Beam Current Density Uniformity Calibration Method of High Voltage Power Supply for Ion Beam System
Ion beam systems deliver focused beams of ions for applications including ion implantation, ion milling, and ion beam analysis. The beam current density distribution across the target affects the uniformity of the process, whether doping in implantation, etching in milling, or signal in analysis. Calibration of the beam current density uniformity enables correction of nonuniformities through scanning patterns, beam shaping, or process parameter adjustment. The high voltage power supply that accelerates and focuses the beam influences the current density distribution and must be characterized as part of the calibration.
The ion beam current density distribution describes how the ion current varies across the beam cross section. An ideal beam would have uniform current density within a defined boundary and zero outside, but real beams have distributions that vary from this ideal. Gaussian distributions are common for focused beams, with the current density highest at the center and decreasing toward the edges. Nonuniform distributions may have hot spots, asymmetries, or other features that affect the process uniformity.
Sources of current density nonuniformity include the ion source extraction geometry, the beam transport optics, and space charge effects. The ion source extracts ions from a plasma through an aperture, with the extraction geometry affecting the initial beam profile. Aberrations in the focusing optics distort the beam profile as it propagates. Space charge, the mutual repulsion of ions in the beam, causes the beam to expand and can create nonuniform expansion depending on the initial distribution.
The high voltage power supply affects the current density distribution through the beam energy and the lens settings. The accelerating voltage determines the ion energy and velocity, affecting the space charge expansion and the lens focusing. Variations in the accelerating voltage cause changes in the beam profile. The lens voltages control the beam focusing and can be adjusted to optimize the current density uniformity for specific applications.
Calibration methods for current density uniformity measure the beam profile at the target position. Faraday cup arrays measure the current at multiple positions simultaneously, providing a direct map of the current density distribution. Scanning a single Faraday cup through the beam builds up the profile with higher spatial resolution but requires more time. Wire scanners measure the current intercepted by a wire moving through the beam, providing profile information in one dimension that can be combined for two dimensional profiles.
Beam profile monitors using scintillators and cameras provide a fast, nondestructive method for visualizing the beam profile. The ions strike a scintillator material that emits light proportional to the ion flux. A camera records the light pattern, which represents the beam current density distribution. This method is useful for setup and tuning but may not have the quantitative accuracy of Faraday cup measurements.
The calibration procedure typically involves measuring the beam profile at representative operating conditions including different beam energies, currents, and lens settings. The measurements characterize how the profile varies with these parameters, enabling prediction of the profile for any operating point within the characterized range. Interpolation between measured points provides profile estimates for intermediate conditions.
Uniformity metrics quantify the profile quality for comparison and specification. The uniformity percentage is typically defined as the maximum deviation from the average current density divided by the average, expressed as a percentage. The full width at half maximum describes the beam size for Gaussian like profiles. The profile shape parameters such as kurtosis and skewness characterize deviations from ideal shapes.
Correction of nonuniformity uses several approaches depending on the application. Scanning pattern optimization adjusts the relative dwell times at different positions to compensate for the beam profile nonuniformity, achieving uniform integrated dose. Beam shaping using apertures or lenses modifies the beam profile toward a more uniform distribution. Multi beam approaches combine multiple beams with different profiles to achieve better uniformity than individual beams.
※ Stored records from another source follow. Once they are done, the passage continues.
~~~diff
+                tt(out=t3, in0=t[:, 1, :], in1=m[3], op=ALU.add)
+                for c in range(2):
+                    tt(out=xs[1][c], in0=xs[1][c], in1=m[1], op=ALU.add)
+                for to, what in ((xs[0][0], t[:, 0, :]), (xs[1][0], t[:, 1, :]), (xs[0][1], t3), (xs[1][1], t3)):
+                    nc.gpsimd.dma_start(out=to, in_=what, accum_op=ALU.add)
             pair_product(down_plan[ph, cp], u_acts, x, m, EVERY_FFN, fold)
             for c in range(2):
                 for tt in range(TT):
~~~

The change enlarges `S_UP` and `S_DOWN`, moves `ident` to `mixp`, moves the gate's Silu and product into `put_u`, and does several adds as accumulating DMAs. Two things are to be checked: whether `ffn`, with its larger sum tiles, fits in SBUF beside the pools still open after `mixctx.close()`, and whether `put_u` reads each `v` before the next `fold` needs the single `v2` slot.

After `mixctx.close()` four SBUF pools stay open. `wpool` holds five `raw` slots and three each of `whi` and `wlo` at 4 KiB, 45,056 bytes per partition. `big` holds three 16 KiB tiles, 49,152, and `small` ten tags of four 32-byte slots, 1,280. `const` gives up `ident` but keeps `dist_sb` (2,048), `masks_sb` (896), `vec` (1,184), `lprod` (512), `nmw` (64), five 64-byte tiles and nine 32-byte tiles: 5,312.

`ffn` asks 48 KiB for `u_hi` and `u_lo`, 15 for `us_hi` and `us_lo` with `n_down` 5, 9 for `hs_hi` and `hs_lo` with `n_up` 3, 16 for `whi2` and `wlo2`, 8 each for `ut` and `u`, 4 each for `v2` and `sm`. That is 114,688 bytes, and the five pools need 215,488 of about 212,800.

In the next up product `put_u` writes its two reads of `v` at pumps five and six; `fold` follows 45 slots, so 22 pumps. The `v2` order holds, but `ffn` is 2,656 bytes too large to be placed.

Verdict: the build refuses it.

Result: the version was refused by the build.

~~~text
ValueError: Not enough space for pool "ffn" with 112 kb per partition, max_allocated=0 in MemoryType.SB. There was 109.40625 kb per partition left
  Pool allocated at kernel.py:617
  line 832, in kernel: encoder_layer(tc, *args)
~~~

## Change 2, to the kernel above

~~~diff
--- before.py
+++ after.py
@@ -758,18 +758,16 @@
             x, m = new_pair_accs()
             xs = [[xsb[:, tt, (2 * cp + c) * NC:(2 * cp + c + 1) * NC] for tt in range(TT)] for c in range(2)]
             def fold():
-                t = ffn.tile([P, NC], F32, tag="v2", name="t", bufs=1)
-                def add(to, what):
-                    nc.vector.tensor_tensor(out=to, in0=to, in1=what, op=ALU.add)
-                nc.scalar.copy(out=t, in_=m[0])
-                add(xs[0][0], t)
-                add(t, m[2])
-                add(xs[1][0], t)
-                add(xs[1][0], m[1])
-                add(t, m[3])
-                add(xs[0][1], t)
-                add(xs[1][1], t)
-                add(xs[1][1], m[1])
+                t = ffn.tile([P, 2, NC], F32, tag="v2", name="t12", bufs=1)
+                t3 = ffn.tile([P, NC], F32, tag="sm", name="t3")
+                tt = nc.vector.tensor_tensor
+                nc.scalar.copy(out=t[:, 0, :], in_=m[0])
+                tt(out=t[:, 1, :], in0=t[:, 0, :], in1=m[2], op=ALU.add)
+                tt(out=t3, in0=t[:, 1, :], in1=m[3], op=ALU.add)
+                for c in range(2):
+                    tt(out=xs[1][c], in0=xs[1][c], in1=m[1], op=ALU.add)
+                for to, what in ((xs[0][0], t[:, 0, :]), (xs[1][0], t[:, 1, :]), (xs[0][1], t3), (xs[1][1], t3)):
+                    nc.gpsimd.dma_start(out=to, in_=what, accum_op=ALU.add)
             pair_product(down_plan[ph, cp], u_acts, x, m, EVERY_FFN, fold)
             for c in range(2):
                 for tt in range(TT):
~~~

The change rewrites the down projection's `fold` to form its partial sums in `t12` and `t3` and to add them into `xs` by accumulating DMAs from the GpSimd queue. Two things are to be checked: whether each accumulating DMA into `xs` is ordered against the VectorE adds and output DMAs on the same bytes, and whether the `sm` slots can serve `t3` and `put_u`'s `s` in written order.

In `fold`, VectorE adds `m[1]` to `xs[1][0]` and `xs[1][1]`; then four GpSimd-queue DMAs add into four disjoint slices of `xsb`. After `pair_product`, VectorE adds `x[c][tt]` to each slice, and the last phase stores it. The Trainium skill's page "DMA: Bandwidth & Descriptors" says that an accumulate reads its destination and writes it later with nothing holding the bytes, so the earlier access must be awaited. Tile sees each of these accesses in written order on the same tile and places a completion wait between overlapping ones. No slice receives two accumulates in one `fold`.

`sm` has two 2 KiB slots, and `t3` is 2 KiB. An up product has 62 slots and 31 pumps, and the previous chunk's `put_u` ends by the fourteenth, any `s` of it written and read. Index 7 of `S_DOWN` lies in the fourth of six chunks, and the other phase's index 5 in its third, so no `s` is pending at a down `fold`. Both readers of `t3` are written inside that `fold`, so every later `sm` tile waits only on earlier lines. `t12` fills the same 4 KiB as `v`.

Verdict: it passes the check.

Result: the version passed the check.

The high voltage power supply settings for optimal uniformity may differ from settings for other beam parameters such as minimum spot size or maximum current. The calibration should identify the settings that achieve the required uniformity while meeting other performance requirements. Tradeoffs between uniformity, current, and spot size inform the selection of operating parameters.
Documentation of the calibration results includes the measured profiles, the uniformity metrics, the recommended operating parameters, and the uncertainty of the calibration. The documentation supports process development and quality control by providing the information needed to predict and control the beam uniformity. Traceability to measurement standards ensures the calibration accuracy and enables comparison between different systems or different calibration times.